Au nombre des recommandations fréquemment reprises par les oulémas dans les assemblées, figure l’exhortation aux fidèles musulmans à se recommander le bien et à s’interdire mutuellement le repréhensible. Un accent particulier est cependant porté sur la nécessité de veiller à l’adéquation des propos tenus avec les actes posés. Les oulémas à ce sujet fustigent la parole creuse à laquelle doit être préférée la bonne action, qui est en elle-même plus éloquente que tout discours. Il est rapporté dans ce cadre différents épisodes de l’époque des Révélations coraniques, opposant «la parole pompeuse éclatante et vaine», à l’action discrète et efficace.
Dans l’un de ces récits, référence est faite à l’un des proches du Messager (PSL) qui avait été surnommé «la Parure des Dévots». Selon la Tradition, cet homme s’introduisait incognito au domicile des gens démunis pour y laisser ses aumônes. Sa discrétion était telle que sa véritable identité demeurera un mystère pour ceux qui bénéficiaient de ses largesses.

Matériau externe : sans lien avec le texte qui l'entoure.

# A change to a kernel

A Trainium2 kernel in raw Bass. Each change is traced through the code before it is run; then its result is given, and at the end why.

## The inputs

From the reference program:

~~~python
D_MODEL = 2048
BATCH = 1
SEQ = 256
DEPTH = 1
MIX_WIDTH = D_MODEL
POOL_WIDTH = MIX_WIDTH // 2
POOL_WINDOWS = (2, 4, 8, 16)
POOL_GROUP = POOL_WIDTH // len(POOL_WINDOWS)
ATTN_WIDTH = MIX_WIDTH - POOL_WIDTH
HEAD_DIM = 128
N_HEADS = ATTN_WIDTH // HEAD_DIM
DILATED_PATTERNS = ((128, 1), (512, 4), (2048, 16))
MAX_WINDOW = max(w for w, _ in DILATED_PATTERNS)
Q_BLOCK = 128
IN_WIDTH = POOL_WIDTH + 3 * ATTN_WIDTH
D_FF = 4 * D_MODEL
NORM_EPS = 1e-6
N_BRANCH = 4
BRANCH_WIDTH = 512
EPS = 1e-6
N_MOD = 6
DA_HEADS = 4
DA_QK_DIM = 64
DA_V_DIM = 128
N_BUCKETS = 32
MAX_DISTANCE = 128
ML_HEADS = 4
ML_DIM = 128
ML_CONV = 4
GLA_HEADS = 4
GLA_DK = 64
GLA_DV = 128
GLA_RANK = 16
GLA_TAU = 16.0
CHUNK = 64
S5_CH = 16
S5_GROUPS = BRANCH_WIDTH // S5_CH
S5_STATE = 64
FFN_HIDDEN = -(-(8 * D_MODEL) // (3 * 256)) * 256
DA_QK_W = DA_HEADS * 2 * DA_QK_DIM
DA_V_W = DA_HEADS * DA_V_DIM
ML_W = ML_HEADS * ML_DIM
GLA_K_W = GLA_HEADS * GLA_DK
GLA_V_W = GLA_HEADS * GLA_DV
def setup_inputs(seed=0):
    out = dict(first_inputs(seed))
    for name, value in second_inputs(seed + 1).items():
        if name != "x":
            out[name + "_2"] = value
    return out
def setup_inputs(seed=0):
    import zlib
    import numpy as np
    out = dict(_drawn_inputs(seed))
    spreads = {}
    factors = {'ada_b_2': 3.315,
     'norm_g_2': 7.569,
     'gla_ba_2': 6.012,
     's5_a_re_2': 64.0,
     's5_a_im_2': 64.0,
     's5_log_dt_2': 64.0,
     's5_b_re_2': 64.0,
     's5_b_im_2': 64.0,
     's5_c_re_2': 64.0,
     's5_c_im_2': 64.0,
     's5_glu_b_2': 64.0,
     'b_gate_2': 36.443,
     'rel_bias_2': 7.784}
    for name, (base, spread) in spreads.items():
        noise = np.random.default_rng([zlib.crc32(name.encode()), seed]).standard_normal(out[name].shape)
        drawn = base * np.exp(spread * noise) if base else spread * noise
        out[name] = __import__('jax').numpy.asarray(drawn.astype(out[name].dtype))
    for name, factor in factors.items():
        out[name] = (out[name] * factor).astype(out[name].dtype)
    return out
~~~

C’est seulement à son décès, lorsque s’arrêtèrent ses œuvres de bienfaisance, que cette population prit conscience de sa disparition pour le regretter avec sincérité. Son attitude pour les théologiens, répondait à l’une des injonctions faites dans le Livre saint de l’islam à ce propos : «Commandez-vous aux gens de faire le bien, et vous oubliez vous-mêmes de le faire, alors que vous récitez le Livre ? êtes-vous donc dépourvus de raison ?» (2-44)

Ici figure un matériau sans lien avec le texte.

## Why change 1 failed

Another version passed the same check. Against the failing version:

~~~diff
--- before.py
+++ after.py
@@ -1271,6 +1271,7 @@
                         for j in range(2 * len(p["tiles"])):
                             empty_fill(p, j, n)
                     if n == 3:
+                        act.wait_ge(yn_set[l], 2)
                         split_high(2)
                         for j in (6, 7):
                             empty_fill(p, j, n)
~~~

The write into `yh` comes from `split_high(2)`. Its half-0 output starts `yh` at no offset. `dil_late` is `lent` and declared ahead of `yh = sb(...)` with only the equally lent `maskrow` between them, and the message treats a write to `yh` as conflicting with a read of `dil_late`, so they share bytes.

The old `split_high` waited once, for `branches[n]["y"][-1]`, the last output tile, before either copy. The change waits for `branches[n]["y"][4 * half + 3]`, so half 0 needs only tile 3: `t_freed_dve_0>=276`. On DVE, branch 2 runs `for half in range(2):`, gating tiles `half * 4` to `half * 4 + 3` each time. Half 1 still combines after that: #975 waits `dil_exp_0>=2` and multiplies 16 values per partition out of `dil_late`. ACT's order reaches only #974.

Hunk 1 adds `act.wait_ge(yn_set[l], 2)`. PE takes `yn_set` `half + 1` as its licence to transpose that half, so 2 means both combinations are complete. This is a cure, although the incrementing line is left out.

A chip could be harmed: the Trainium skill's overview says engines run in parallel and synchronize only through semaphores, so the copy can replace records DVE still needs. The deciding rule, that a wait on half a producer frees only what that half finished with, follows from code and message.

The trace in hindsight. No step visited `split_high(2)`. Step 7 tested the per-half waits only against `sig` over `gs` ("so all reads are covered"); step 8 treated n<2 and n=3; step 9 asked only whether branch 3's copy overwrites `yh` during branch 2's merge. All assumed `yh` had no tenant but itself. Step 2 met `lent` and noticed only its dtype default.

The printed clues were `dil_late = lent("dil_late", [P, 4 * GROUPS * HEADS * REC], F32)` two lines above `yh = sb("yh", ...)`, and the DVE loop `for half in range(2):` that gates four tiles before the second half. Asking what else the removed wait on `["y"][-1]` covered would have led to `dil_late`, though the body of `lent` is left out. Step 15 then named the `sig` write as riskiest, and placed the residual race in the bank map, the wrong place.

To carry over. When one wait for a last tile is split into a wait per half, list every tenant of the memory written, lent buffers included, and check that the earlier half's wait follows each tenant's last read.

C’est dans ce même registre qu’il est rapporté l’embarras d’un érudit dans l’une des premières communautés musulmanes, à délivrer un prône sur le mérite social et l’immense récompense céleste qu’il y avait à affranchir les esclaves et les affres du châtiment qui attend celui qui les maltraite. Le thème authentique lui avait été suggéré par des fidèles qui ne jouissaient pas à cette époque de leur liberté et qui espéraient ainsi la recouvrer grâce à la sensibilisation de leurs maîtres. L’érudit qui tenait à prêcher par l’exemple, mettra bien du temps avant d’aborder ce thème dans l’une de ses adresses habituelles. N’ayant point d’homme de peine à son service au moment où la requête lui avait été soumise, il s’était fait un devoir d’en acquérir, en vue de l’affranchir en public, afin d’inciter les autres propriétaires à en faire autant.

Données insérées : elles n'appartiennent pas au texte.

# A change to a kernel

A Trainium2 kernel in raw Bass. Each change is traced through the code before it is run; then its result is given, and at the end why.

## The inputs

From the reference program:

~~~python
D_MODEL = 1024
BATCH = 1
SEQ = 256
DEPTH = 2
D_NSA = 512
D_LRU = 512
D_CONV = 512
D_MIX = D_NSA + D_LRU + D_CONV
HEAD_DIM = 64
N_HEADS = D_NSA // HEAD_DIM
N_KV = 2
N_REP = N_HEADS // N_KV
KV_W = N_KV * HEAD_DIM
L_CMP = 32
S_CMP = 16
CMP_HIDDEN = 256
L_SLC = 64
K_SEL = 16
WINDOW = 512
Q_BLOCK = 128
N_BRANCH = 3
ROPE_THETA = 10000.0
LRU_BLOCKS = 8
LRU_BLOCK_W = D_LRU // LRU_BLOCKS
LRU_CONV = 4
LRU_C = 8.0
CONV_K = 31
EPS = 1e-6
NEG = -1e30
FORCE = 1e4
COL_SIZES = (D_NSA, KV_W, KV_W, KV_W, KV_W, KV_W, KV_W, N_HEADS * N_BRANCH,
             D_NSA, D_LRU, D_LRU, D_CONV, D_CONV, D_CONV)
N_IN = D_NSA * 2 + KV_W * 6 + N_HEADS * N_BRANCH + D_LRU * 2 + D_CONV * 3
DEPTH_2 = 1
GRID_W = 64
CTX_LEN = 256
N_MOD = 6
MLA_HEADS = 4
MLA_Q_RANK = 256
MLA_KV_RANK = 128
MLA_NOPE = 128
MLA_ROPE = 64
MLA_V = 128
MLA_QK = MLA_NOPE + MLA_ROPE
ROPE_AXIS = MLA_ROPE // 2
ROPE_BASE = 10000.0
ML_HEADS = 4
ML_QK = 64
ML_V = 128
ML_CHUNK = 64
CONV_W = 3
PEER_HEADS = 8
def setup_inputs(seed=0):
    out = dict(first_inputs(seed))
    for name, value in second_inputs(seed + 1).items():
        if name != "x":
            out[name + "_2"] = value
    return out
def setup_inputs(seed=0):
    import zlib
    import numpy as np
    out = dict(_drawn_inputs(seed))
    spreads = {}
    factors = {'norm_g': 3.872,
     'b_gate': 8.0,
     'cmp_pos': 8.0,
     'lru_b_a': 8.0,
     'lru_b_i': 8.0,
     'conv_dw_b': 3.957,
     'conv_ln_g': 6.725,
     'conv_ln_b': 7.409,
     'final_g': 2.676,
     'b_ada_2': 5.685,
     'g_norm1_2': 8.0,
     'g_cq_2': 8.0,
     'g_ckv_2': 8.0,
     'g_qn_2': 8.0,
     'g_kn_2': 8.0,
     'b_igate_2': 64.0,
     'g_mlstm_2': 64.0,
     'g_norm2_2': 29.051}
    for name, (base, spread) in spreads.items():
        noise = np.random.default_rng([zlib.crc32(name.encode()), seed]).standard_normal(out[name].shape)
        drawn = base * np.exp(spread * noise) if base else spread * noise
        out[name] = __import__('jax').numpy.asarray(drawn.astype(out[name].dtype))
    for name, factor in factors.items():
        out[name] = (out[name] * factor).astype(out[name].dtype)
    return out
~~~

En évoquant cette exhortation mutuelle à l’accomplissement d’œuvres méritoires, les exégètes appellent les fidèles à approfondir leur science, car l’ignorant ne saurait ordonner le bien. Ils soulignent aussi que dans sa pratique, le fidèle ne doit être animé que de la volonté de raffermir sa foi et de se rapprocher du Très Clément. Les rigueurs liées à cette entreprise sont évoquées dans un hadith se rapportant «aux fins dernières de l’homme», selon lequel «des gens parmi les hôtes du Paradis iront vers certaines gens vouées à la damnation, et chercheront à savoir ce qui les a fait entrer en Enfer. «Nous, par le Tout-Puissant ne sommes entrés au Paradis que grâce aux choses que nous avons appris de vous». Les interpellés, aux supplices, répondront alors «En vérité, nous ne faisions que dire sans agir».